Wer weiß - alle kamen auf ihre Kosten. Die Sonne des ersten Tages erzeugte nicht nur bei Martin einen ordentlichen Sonnenbrand am Abend, der mit reichlich kalten Wasser gut gekühlt musste (Achtung, das ist die Überleitung zur Etappe 2).
Die Klassiker des Erzgebirges standen heute auf dem Programm und realistisch genug haben wir bei der vorabendlichen Etappenbesprechung mit offenen Karten gespielt. „Es wird auf unser zweiten Etappe durch das (H)Erzgebirge definitiv nass, sehr nass“. Die Frage ist nicht wo, sondern ab wann. Die Antwort gab es zum Frühstück. Pünktlich 7 Uhr öffnete der Himmel seine Schleusen und unsere 120 km lange Tagesetappenprofil durch das Westerzgebirge fiel nicht nur sprichwörtlich ins Wasser. Doch der abgespeckte Plan JK (Jachymov-Keilberg) greift und alle ziehen mit! Über Jachymov sausten wir in den Egergraben, die Schuhe saugten ordentlich Spritzwasser und die Straße entwickelte sich zu einem kleinen Bach.
Nass von unten, nass von oben. Herrlich komisch, wenn man sich den Naturgewalten so ergeben muss. Getoppt nur durch einen Plattfuß, der in dieser misslichen Lage in der nasskalten Abfahrt noch dazu kam. Timo staunte aber nicht schlecht, was die quäldich-Guide-Pumpe leisten kann. Ganze 8,5 bar in Windeseile. Weiter ging‘s bergab bis in den Egergraben, für gut zwei Kilometer auf die autobahnähnliche Europastraße und dann ebenso konstraststark in den einsamen Keilberganstieg. Schmale Straße, kein Verkehr. Ein 1000 Höhenmeter Anstieg und das bei uns im Mittelgebirge. Definitiv ausreichend, um wieder warm zu werden, nur nicht mehr trocken.
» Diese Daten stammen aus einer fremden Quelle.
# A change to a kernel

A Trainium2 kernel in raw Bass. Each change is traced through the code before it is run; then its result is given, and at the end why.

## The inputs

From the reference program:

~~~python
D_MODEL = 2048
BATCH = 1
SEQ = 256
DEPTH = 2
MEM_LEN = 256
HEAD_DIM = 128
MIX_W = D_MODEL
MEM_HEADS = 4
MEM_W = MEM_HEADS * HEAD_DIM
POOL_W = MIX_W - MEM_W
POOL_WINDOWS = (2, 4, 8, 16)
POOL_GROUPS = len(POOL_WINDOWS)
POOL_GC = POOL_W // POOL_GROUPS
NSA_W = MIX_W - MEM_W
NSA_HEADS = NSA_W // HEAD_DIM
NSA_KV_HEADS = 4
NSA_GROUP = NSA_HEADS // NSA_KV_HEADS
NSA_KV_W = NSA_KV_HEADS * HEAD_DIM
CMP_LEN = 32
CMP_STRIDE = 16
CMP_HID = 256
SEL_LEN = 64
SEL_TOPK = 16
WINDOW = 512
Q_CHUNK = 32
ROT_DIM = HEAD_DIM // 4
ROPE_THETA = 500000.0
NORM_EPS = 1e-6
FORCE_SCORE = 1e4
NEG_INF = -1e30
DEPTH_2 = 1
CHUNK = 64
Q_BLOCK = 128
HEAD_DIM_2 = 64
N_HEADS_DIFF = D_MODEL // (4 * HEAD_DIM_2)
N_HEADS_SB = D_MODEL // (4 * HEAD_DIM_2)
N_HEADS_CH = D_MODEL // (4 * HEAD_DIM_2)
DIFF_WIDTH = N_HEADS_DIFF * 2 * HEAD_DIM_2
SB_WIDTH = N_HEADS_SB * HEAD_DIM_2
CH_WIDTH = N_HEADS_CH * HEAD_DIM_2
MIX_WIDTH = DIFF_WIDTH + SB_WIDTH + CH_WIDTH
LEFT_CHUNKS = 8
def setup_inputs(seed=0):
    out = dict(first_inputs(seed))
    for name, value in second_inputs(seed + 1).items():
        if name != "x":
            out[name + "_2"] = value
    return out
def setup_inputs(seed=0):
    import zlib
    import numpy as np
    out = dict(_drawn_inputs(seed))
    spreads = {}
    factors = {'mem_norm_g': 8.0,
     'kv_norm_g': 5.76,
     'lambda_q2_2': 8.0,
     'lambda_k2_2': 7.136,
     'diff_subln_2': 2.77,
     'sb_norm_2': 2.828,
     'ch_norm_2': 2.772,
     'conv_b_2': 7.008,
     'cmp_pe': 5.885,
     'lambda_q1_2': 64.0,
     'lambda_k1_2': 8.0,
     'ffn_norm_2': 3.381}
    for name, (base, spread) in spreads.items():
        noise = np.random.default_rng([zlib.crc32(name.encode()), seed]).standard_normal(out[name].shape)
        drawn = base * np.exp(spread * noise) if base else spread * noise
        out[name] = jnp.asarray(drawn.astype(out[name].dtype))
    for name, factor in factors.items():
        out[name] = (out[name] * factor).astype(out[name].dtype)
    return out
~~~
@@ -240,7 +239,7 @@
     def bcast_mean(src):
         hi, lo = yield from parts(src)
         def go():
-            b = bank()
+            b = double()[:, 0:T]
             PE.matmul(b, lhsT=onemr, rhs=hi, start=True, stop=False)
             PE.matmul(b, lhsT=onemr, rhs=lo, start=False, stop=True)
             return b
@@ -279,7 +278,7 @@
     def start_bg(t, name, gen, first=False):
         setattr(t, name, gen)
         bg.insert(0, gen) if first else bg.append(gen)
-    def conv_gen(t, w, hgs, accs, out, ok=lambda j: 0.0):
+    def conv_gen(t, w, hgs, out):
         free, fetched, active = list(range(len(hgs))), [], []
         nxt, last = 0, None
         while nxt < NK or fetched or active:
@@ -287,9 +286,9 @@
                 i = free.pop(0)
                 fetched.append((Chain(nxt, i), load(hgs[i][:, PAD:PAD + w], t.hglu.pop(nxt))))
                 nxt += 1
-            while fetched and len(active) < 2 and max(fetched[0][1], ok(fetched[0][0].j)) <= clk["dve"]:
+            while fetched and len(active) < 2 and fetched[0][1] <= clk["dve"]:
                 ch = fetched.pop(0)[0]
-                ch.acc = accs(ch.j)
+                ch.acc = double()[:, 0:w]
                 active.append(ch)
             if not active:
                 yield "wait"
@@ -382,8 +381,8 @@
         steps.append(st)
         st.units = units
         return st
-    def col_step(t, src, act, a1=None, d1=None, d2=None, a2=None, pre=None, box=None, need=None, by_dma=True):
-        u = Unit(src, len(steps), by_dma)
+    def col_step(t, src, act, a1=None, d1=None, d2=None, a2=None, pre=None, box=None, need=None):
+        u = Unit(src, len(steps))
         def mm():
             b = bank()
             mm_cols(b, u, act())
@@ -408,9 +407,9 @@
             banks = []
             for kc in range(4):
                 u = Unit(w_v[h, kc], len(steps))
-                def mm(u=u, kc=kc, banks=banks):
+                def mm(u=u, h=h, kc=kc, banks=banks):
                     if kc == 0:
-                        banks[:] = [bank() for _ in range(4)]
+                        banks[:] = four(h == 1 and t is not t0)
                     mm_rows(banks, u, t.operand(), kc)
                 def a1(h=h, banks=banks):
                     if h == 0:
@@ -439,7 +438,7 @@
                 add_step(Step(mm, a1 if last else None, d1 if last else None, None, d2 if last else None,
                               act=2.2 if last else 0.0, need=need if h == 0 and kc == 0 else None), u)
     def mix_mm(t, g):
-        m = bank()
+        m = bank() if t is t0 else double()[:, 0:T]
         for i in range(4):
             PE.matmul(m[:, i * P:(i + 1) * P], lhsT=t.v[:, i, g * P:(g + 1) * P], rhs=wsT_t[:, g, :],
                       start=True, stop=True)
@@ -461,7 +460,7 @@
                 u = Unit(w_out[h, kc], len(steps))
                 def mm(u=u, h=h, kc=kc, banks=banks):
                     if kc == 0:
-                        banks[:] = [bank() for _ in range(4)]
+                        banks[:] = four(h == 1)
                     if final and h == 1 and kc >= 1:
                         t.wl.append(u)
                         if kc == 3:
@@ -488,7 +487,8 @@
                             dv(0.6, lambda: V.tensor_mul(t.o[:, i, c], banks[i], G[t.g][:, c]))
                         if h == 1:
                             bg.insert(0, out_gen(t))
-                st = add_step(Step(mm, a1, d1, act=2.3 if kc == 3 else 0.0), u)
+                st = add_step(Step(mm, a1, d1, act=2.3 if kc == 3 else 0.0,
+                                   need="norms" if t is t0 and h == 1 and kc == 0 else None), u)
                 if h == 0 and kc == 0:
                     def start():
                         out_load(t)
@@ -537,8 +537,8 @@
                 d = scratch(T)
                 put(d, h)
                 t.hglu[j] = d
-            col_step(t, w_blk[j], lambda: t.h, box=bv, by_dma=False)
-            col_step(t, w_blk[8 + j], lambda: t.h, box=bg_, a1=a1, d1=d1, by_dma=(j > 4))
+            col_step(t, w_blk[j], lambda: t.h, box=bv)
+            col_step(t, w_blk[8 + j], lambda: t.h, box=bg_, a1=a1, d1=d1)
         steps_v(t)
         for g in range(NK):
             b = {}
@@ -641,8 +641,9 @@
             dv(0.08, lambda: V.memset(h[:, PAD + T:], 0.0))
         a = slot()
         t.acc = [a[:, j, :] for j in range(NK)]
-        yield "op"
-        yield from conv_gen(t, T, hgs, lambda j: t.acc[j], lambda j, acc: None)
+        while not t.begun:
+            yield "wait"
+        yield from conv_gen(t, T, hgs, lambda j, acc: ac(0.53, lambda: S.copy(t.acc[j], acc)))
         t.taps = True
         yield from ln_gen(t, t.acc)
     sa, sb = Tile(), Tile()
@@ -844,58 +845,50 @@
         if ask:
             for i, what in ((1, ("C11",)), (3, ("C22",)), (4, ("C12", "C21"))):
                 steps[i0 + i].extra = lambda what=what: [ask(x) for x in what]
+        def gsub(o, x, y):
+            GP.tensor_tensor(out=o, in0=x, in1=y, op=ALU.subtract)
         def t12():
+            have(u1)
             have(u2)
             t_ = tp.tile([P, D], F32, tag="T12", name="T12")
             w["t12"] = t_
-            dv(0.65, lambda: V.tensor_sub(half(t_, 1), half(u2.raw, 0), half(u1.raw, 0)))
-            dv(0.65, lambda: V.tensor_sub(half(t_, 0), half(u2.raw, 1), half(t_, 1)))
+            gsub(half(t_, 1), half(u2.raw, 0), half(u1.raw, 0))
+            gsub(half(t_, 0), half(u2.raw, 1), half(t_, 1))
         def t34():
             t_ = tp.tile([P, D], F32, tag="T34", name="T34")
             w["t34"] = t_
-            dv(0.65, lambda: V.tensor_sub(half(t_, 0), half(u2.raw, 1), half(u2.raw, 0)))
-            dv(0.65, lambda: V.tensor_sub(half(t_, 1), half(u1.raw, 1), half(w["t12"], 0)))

Die Belohnung auf dem nebligen Keilberg war die Einkehr im Gipfelrestaurant mit Palatschinken, Kartoffelsuppe, Knödel und Gulasch. Als sportliches Dessert noch der kurze Abstecher zum Fichtelberg - zumindest für einige und auch unseren ältesten und tapferen Mann in der Gruppe. Am Ende der Etappe hatte jeder 50 bis 60 Tageskilometer und um die 1300 Höhenmetern in den Beinen. Bei allen Zufriedenheit, das beste aus dem verregneten Tag gemacht zu haben.